Публика терпеливо выслушивает моё исполнение и, не дождавшись последнего четверостишия, награждает меня бурными аплодисментами. Я протестую, я знаю, что стихотворение не исполнено полностью и, перекрикивая людской говор уже успевших переключиться к салатам гостей, выкрикиваю последние строки: «А царь тем ядом напитал…», – ну, и так далее.
Новый взрыв аплодисментов, более краткий и как бы говорящий о том, что в моей эрудиции более не нуждаются. Что я могу уйти на кухню или ещё куда подальше, что мои три минуты славы миновали. Сообразительный ребёнок, я понимаю всё с полунамёка и забиваюсь в угол.

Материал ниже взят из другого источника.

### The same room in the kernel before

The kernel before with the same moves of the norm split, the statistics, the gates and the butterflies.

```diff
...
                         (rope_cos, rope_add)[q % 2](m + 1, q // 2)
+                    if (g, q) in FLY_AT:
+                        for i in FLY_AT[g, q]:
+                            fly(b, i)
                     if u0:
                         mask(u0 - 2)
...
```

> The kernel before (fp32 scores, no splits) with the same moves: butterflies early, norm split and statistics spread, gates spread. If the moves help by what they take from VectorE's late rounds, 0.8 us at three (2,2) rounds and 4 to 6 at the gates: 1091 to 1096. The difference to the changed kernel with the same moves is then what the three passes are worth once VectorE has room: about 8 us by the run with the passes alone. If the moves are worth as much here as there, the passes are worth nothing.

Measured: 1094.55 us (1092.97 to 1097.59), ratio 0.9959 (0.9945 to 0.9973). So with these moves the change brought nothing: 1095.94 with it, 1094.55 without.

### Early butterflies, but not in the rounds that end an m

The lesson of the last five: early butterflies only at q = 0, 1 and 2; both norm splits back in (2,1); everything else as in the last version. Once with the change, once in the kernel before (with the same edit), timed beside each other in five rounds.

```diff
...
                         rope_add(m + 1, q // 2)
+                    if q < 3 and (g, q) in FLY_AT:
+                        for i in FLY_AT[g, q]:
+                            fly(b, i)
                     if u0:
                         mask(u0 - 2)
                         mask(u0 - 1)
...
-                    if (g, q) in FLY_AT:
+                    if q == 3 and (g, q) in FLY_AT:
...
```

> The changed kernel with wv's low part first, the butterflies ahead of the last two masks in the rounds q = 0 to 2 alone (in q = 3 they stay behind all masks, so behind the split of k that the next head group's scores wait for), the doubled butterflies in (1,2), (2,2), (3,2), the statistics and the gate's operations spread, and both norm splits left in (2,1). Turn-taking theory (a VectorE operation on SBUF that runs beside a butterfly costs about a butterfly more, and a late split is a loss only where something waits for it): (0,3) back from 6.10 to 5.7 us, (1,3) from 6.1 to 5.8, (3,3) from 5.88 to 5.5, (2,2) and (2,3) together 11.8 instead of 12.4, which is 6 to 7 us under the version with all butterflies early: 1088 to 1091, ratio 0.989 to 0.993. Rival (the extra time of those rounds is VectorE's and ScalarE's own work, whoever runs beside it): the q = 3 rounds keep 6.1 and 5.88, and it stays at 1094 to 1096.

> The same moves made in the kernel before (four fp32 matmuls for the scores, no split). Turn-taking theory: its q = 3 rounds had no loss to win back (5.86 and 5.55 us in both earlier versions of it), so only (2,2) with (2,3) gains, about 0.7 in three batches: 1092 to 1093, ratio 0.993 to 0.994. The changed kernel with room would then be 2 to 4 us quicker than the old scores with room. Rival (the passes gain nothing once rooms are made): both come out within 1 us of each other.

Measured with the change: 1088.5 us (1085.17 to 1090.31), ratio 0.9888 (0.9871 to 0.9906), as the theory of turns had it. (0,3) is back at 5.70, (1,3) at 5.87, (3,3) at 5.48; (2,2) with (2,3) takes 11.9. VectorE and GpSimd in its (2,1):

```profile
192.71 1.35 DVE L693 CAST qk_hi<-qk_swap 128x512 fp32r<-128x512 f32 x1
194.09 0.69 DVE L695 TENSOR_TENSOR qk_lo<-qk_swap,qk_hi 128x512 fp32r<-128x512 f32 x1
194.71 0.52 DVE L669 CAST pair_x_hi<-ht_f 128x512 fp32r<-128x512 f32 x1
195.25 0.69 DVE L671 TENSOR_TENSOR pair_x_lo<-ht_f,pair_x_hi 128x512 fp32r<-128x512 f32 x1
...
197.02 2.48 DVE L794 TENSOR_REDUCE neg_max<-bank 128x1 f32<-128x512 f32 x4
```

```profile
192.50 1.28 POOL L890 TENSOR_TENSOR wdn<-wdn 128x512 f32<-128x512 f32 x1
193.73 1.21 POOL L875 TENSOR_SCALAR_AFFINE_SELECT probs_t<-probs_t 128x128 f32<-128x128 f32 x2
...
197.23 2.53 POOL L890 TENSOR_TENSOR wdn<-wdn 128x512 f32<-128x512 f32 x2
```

Гости уже за столом. Водка в рюмках, картофельное пюре с салатами в тарелках. Звучат поздравления и подарки. Первый тост – за здоровье, молодость и красоту любимой и единственной супруги Танечки. Второй тост – за красоту, молодость и здоровье уважаемой коллеги Татьяны Степановны. Третий тост за молодость, здоровье и, конечно же, красоту дорогой доченьки и снохи.
Сестра Наташа сидит за столом, а вот я пребываю в своём углу на боковом поручне дивана. Нет, какое-то отношение к праздничному столу он тоже имеет – этот самый стол совсем недалеко, если вытянуться, то даже я могу достать кое-что, например, дольку апельсина. Но в то же время я как-то за пределами торжества, что меня в общем и целом скорее радует, чем огорчает. Мне не хочется вливаться в этот коллектив едва знакомых граждан.